Data repair of density-based data cleaning approach using conditional functional dependencies,Data Technologies and Applications

当前位置： X-MOL 学术 › Data Technol. Appl. › 论文详情

Our official English website, www.x-mol.net, welcomes your feedback! (Note: you will need to create a separate account there.)

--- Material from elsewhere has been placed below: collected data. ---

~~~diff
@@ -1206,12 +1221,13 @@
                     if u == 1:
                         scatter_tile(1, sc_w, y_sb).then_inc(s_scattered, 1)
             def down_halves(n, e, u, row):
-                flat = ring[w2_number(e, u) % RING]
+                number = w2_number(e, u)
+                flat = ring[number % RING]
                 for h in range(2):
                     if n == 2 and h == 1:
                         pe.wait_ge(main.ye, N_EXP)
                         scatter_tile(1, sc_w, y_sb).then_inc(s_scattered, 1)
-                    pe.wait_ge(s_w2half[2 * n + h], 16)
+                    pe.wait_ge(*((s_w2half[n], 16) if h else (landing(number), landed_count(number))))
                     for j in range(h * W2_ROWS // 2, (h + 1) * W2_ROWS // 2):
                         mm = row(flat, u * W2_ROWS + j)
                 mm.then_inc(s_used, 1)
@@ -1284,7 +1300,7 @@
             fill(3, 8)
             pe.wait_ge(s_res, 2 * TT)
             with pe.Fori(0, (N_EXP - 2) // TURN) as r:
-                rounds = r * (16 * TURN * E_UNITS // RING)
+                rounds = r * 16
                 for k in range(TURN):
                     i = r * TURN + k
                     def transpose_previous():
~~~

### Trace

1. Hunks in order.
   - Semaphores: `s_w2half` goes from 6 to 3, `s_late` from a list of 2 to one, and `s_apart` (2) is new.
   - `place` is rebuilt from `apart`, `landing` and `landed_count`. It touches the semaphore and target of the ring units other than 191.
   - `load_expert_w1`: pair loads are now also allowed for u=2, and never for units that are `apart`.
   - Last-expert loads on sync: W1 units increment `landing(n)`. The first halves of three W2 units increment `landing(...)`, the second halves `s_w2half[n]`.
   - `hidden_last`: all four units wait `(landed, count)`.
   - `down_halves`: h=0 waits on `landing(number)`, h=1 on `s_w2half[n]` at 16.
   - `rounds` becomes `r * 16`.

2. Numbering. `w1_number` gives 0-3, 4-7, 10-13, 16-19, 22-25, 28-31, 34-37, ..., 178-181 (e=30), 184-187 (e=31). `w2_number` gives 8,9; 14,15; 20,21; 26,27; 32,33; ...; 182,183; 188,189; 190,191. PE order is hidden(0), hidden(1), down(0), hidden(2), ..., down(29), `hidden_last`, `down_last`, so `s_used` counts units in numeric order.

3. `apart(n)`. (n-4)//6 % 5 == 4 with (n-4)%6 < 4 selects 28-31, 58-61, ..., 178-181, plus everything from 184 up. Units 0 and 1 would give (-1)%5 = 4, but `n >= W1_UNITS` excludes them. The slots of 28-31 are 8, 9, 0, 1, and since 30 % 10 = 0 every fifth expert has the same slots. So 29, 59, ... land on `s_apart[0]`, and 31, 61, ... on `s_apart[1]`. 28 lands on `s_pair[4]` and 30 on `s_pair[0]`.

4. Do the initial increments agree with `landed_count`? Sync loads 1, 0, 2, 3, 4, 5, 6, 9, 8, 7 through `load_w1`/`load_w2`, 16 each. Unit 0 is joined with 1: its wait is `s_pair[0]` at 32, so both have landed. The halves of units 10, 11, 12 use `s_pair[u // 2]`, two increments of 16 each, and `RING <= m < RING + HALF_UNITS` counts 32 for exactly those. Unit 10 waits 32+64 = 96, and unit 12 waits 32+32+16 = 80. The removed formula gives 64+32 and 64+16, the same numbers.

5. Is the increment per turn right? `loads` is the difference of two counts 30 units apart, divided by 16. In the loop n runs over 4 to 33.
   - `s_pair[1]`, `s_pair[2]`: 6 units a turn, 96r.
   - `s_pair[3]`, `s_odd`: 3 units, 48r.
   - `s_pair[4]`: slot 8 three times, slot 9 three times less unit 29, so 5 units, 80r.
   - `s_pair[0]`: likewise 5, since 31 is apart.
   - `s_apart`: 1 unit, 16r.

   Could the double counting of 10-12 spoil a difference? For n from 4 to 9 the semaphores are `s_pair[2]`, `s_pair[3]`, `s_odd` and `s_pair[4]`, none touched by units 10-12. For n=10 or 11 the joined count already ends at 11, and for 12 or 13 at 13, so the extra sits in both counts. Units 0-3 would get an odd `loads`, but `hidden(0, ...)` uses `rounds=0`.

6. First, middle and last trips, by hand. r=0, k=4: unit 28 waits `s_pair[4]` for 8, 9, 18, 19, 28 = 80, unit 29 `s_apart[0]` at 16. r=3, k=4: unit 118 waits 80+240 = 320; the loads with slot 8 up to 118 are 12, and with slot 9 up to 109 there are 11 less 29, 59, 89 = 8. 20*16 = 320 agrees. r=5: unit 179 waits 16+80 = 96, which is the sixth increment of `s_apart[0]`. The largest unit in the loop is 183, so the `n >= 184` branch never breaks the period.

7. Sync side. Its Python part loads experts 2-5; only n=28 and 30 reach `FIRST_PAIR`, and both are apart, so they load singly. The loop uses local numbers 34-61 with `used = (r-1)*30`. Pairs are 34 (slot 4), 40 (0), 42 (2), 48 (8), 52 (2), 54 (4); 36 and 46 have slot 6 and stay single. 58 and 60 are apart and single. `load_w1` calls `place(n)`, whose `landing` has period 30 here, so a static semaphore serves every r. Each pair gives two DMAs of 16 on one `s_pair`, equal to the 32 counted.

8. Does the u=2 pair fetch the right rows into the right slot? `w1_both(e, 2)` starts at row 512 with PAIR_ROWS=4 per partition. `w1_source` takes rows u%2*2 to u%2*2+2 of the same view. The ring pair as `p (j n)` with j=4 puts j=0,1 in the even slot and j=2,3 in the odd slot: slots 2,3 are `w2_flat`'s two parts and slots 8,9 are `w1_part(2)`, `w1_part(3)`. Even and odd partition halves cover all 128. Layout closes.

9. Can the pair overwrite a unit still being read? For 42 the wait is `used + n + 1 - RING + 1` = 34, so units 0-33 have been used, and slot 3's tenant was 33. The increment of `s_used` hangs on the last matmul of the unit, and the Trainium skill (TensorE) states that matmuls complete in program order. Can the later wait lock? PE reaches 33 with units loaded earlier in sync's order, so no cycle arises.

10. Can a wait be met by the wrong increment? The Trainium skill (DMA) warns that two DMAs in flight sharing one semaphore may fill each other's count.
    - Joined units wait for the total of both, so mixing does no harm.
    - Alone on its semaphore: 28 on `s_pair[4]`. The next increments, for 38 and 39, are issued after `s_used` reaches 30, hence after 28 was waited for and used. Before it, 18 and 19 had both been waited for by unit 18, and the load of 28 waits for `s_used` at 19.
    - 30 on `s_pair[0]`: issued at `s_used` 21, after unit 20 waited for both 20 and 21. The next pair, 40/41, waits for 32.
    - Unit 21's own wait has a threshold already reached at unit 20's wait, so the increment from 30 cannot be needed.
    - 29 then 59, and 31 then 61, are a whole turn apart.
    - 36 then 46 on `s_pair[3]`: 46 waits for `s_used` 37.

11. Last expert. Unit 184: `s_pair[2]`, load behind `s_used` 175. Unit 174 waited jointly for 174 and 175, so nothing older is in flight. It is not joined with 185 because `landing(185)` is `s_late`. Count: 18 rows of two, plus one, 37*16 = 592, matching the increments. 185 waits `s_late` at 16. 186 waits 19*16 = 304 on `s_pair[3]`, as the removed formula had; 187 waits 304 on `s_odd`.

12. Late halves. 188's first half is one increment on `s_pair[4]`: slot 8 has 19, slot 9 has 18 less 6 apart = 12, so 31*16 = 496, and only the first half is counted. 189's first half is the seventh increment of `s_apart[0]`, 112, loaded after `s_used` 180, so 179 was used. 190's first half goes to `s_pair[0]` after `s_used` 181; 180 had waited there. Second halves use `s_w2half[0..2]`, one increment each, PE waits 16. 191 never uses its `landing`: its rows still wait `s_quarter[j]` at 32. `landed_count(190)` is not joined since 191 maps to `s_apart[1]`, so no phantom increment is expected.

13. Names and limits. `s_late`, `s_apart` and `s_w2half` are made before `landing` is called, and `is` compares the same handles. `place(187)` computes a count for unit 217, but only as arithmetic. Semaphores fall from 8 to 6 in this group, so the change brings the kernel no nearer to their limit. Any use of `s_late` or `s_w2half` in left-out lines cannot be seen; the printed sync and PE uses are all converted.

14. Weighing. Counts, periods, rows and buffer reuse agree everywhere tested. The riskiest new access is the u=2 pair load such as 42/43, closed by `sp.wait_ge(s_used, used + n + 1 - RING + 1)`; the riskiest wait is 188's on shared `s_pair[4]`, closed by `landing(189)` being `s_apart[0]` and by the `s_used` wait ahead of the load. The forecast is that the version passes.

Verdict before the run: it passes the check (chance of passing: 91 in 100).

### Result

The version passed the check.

Data repair of density-based data cleaning approach using conditional functional dependencies
Data Technologies and Applications ( IF 1.7 ) Pub Date : 2021-11-19 , DOI: 10.1108/dta-05-2021-0108
Samir Al-Janabi ₁ , Ryszard Janicki ₁

Affiliation

Purpose

Data quality is a major challenge in data management. For organizations, the cleanliness of data is a significant problem that affects many business activities. Errors in data occur for different reasons, such as violation of business rules. However, because of the huge amount of data, manual cleaning alone is infeasible. Methods are required to repair and clean the dirty data through automatic detection, which are data quality issues to address. The purpose of this work is to extend the density-based data cleaning approach using conditional functional dependencies to achieve better data repair.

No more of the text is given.